I am presently awaiting 2 new 1TB hard drives from AppleCare. I have some level of confidence in the fact that at least errors were found on both drives; however, I am still considering the rather low probability of having both drives fail roughly following upgrade to Snow Leopard and the problem really only manifesting itself with a specific action in iTunes. I was able to read and write 500GB back and forth on these drives with no problem from the Finder. Only in iTunes did this stuff fail. From a technical career in software development, that seems like a hyper-coincidental aligning of the planets to me. Even the AppleCare rep initially doubted we were dealing only with hard drive problems.
I'll be thrilled if the new drives fix the problem, but forensics would suggest there's more at work here than just hard drives. We'll see.
Update to everyone in this thread: the 2 new 1TB hard drives I received from AppleCare also failed identically to the 2 original drives I had. The common thread -- they are all Hitachi drives.
Now I had happened to buy 2 new Western Digital Caviar drives, which arrived at the same time, and I installed OS X on those and tested those. Here's the upshot: the Western Digital drives worked perfectly, and I had no problems with either of those drives, in any of the 4 drive bays in my Mac Pro. However, the Hitachi drives from Apple all failed in all 4 of the drive bays.
AppleCare has determined the difference between the Western Digital and Hitachi drive specs to be the amperage required -- the Western Digital's are energy efficient, and run on lower amperage, while the HItachi's are not, and run on higher amperage. The working theory at the present is this: we've ruled out drive bays or the main board as problems, and given the power difference, the theory is that this has to do with a power supply issue. This has relevance to both internal and external hard drives, as externals that might pull power from the main box might be suffering from lack of power from a weak or dying power supply.

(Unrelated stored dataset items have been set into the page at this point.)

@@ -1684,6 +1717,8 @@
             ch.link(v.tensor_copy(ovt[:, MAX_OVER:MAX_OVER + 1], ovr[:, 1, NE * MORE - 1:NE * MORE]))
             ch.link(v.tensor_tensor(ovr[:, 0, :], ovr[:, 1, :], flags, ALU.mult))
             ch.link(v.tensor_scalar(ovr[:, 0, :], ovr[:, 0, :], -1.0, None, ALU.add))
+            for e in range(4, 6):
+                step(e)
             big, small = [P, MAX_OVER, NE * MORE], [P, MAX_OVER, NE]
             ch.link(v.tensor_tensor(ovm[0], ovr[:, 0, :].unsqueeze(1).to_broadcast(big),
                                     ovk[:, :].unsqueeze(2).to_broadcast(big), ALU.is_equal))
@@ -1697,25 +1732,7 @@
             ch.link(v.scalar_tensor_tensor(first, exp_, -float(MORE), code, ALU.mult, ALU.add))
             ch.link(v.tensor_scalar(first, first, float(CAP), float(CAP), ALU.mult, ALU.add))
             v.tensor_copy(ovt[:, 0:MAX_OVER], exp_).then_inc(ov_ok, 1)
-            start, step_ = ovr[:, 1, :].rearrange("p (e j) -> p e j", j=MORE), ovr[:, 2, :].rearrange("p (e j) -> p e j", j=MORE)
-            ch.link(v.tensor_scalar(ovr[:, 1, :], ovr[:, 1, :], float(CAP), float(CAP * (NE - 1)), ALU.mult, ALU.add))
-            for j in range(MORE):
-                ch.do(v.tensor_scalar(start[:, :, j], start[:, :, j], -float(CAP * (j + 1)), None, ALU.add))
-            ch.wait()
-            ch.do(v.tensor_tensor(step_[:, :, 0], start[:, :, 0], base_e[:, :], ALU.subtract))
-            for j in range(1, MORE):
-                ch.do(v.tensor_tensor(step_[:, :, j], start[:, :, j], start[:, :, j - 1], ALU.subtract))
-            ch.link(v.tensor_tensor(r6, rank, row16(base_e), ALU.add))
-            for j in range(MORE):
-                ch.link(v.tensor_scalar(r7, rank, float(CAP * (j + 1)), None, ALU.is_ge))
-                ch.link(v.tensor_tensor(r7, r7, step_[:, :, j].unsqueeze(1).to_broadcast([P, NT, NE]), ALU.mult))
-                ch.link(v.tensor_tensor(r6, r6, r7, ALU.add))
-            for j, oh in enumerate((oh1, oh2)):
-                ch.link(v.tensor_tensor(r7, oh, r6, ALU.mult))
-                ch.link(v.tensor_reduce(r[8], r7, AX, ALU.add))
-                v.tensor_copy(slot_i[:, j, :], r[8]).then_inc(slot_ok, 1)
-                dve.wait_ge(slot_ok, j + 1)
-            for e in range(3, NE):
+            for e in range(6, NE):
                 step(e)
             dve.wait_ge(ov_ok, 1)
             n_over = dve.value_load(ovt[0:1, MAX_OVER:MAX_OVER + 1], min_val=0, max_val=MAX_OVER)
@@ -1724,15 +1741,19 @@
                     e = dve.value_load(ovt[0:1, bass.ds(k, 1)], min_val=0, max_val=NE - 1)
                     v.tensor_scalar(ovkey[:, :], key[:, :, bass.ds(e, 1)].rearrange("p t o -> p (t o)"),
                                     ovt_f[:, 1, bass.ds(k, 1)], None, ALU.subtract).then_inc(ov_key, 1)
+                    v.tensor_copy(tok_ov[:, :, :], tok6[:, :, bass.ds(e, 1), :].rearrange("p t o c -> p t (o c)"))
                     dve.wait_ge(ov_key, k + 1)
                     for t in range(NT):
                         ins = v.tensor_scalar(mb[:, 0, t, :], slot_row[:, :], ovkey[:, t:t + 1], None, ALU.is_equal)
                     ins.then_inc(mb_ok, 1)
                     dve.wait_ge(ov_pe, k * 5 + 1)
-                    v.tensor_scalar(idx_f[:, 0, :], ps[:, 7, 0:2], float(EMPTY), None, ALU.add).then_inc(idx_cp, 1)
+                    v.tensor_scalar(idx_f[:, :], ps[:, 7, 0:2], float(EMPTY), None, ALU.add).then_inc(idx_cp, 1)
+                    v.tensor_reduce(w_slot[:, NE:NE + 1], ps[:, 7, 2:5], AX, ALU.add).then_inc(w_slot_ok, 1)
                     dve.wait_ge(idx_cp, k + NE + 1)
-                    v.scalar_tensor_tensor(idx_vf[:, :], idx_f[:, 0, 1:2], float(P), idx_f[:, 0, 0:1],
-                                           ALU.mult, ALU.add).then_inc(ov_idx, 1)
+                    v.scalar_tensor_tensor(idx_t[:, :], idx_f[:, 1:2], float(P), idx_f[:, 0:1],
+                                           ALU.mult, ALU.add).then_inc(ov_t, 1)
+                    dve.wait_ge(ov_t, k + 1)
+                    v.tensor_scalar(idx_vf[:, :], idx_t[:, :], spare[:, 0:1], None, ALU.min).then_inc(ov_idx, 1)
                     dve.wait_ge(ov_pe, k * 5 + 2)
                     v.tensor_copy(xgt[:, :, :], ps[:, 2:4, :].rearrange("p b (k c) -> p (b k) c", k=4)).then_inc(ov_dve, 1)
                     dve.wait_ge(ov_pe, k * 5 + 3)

If anyone is having the problem with internal hard drives, particularly Hitachi's from Apple, AppleCare asked me to ask you to post your serial number to your Mac so that they can tie another case to this issue. They said that would really help solve the problem. If you'd rather do this offline, you can contact me at brado77@me.com.
This has to be without doubt the most frustrating problem ever!! My external HHD (320gb Iomega drive I bought from the Apple store!) drive works fine with my PS3, any XP or Vista machines it goes near. As Im typing this it just happened again!! Arrrrrrgggghhhh!!!

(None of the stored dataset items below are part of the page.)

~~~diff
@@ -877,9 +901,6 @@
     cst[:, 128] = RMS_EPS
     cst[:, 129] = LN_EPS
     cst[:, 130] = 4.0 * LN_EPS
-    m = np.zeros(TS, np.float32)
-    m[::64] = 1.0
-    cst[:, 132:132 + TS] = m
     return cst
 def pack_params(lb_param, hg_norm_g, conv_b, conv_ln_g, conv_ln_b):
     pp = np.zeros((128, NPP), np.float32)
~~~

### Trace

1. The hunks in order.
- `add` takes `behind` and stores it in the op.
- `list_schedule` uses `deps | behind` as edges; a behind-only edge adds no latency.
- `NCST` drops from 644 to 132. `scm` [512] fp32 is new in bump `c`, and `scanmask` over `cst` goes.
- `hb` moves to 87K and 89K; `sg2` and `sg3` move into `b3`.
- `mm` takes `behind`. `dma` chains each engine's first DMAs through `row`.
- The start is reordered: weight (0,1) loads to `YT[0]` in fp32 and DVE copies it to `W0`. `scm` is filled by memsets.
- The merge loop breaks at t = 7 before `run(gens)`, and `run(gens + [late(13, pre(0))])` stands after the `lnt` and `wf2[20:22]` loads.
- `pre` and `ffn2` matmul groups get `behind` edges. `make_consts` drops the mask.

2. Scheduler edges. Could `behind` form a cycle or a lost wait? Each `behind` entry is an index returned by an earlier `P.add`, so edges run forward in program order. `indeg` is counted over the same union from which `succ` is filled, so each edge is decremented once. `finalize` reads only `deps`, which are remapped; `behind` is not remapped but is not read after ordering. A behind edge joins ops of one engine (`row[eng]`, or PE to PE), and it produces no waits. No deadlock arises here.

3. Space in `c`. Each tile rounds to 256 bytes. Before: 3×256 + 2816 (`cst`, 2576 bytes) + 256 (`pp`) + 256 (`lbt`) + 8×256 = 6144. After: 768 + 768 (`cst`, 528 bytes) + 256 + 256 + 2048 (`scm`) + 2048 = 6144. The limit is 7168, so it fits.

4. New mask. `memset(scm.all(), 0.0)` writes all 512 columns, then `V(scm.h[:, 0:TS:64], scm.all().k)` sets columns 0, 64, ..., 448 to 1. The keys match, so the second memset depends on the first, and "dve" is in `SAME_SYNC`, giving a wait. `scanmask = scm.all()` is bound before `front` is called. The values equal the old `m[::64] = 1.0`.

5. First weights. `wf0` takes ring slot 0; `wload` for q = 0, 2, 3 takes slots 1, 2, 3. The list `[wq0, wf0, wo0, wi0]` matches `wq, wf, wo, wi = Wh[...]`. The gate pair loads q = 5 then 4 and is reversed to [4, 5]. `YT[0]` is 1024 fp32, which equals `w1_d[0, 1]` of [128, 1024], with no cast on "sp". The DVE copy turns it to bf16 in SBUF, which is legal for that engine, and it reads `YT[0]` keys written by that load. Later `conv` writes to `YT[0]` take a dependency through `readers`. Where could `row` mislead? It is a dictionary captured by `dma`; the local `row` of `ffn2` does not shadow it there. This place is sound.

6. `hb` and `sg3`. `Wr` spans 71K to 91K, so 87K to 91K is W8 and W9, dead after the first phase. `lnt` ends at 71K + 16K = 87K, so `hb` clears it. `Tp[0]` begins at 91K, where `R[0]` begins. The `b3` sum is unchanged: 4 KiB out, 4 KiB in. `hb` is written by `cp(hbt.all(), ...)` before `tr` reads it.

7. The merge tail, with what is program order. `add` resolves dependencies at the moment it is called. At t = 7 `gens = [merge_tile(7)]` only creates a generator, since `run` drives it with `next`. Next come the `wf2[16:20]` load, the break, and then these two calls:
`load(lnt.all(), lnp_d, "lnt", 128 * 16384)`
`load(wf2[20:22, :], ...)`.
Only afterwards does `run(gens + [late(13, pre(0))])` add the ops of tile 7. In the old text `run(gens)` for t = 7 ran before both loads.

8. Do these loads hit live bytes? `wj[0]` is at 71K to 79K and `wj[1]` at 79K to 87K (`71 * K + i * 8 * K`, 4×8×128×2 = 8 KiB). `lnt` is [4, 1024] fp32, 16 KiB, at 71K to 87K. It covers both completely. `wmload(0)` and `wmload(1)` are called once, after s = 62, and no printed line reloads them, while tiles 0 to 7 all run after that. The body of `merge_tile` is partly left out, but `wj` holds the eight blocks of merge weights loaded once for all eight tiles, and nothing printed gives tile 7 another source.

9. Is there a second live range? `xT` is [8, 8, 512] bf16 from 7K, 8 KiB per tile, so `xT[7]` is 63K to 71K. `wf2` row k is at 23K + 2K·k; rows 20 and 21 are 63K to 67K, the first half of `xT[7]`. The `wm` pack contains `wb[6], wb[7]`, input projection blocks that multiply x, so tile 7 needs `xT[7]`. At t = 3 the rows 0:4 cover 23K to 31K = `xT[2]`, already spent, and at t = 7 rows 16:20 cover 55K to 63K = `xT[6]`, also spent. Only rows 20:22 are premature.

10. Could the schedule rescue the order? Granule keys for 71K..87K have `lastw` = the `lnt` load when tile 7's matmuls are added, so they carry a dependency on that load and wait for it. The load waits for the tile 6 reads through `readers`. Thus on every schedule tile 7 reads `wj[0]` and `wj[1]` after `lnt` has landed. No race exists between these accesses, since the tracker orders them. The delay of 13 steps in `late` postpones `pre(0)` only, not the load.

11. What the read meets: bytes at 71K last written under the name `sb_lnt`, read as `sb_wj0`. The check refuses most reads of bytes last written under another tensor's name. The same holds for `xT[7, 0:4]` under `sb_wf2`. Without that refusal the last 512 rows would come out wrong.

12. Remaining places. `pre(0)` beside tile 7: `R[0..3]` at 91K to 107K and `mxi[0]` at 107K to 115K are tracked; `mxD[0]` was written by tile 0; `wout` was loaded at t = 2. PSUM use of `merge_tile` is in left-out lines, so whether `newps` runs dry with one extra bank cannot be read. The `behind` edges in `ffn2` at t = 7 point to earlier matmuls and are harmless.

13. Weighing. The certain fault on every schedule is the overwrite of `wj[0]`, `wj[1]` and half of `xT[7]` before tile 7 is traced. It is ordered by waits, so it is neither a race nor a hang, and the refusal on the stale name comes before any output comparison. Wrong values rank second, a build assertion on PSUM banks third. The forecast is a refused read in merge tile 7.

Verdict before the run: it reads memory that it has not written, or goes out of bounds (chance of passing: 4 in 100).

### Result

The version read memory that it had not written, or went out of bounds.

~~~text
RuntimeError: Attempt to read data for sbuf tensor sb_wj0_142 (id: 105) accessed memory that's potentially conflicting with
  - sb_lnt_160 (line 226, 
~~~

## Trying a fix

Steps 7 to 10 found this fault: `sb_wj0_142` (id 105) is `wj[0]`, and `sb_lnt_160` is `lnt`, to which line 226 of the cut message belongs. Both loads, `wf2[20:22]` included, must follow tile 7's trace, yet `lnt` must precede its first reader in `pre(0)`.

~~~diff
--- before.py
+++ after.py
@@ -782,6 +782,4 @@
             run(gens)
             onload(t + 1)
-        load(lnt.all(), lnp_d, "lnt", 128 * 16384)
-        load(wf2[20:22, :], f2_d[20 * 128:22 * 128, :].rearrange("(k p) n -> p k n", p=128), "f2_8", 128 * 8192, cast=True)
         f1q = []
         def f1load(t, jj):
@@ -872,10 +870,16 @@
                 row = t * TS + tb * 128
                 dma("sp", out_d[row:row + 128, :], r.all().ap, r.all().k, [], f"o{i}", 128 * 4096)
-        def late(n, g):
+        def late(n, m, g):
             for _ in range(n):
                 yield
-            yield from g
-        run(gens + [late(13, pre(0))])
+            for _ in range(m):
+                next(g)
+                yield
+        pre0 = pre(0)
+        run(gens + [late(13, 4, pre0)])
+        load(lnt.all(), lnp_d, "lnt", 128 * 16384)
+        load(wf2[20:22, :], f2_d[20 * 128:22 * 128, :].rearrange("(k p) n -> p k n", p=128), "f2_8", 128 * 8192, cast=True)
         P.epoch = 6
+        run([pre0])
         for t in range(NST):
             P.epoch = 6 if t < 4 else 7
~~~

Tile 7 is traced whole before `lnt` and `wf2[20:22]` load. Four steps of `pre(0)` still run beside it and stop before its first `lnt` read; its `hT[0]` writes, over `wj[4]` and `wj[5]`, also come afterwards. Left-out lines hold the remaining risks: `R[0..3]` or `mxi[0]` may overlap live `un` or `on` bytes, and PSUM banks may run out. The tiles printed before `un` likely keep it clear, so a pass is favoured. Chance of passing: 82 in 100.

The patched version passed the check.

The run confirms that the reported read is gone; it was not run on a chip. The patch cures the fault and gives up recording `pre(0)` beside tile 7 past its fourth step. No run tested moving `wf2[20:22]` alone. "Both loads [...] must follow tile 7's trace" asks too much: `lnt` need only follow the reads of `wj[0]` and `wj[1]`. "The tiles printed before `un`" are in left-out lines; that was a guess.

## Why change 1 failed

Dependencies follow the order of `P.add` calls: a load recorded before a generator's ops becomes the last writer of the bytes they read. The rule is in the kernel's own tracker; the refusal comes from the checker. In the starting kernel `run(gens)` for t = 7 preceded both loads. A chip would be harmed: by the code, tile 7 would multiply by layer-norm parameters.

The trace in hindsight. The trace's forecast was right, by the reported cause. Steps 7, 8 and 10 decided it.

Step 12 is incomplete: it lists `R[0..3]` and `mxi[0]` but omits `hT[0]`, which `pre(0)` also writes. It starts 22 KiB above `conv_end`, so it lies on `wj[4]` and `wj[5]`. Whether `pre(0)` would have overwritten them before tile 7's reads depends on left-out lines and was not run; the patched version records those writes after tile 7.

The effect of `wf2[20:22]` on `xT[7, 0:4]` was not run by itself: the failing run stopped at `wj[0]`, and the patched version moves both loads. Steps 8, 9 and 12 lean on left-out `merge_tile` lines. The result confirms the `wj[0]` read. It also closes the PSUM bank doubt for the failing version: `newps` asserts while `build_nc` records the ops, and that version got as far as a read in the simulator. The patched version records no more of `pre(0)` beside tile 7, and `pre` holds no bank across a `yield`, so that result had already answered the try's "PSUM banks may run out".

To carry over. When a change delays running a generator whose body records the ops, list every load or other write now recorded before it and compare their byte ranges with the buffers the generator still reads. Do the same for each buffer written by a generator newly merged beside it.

Please someone find a magic solution!! Or APPLE FIX THE OS!!
I have the same message "the disk was not ejected properly. If possible, always eject a disk before unplugging it or turning it off" when I connect my USB 2.0 camera card reader into my brand new MacBook that is running 10.6.2. This never happened on my iMac with Leopard, but now happens continually when I'm trying to import my photos. After three tries or so, my photos will import, but I'd rather not have the error message every time! Any thoughts?
About the only thing that has seemed to keep the issue at bay so to speak is to restart the computer from time to time. I seem to experience the problem more when the computer is on for days and goes to and from sleep mode with the external disk connected. For me, its not really as big a problem, I tend to connect and re-connect my external disk to gain access to files on a semi-regular basis. Thats about all I have found to resolve the problem, certainly no real fix by any means.
Same problem here, usb enclosure containing my macbook's original 160gb HD as TM, everything worked fine until 10.6 upgrade. 60% of the times i wake the computer up opening the lid and find the improper disconnection alert. Nonetheless the drive appears connected, only not recognized as a TM drive.
Power saving/cable didn't influence at all. I have the feeling that the improper disconnection happens during the sleep time, maybe in the quite long gap between closing the lid and the beginning of the regular sleep (when the power light starts cycling). Anyway, much before the wakening occurs.
Which is BTW strange, since the usb ports seem to be able to charge an iPhone during sleep anyway.